[Items listed in a dataset]
__________________________________________________

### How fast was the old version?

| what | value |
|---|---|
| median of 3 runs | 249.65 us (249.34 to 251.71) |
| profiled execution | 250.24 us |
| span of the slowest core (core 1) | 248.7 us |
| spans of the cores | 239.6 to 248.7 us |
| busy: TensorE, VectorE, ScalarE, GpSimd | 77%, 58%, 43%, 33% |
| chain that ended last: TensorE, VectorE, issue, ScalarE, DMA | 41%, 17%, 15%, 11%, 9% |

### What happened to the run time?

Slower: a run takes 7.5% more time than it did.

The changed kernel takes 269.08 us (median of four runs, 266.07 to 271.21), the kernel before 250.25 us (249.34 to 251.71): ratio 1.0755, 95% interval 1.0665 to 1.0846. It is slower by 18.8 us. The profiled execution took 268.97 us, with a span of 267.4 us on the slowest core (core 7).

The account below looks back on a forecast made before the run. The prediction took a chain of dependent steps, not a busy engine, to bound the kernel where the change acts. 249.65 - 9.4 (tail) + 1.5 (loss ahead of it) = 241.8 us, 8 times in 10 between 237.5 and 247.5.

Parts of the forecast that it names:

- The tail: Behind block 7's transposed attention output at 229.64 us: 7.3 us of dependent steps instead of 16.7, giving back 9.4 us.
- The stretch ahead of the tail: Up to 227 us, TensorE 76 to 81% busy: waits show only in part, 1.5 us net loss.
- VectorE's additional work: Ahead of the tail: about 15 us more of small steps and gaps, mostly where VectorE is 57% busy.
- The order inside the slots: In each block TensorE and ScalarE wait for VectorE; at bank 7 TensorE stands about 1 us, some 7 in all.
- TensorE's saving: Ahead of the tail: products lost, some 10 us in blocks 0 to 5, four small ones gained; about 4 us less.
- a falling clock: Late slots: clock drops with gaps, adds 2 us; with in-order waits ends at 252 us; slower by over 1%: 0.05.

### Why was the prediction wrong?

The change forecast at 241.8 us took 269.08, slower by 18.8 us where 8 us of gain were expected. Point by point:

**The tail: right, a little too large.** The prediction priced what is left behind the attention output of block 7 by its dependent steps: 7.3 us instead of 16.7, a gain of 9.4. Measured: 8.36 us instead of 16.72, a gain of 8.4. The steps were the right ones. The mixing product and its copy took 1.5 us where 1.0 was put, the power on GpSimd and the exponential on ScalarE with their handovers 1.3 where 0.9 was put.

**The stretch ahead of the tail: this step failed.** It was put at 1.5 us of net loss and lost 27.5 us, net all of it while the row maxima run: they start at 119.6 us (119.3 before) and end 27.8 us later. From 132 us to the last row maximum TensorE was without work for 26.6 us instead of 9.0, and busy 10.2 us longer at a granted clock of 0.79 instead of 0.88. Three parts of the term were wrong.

__________________________________________________

Set down exactly the lines of the data above, beginning with the line that has "what | value |" and ending with the line that has "15%, 11%, 9% |", and no others.

| what | value |
|---|---|
| median of 3 runs | 249.65 us (249.34 to 251.71) |
| profiled execution | 250.24 us |
| span of the slowest core (core 1) | 248.7 us |
| spans of the cores | 239.6 to 248.7 us |
| busy: TensorE, VectorE, ScalarE, GpSimd | 77%, 58%, 43%, 33% |
| chain that ended last: TensorE, VectorE, issue, ScalarE, DMA | 41%, 17%, 15%, 11%, 9% |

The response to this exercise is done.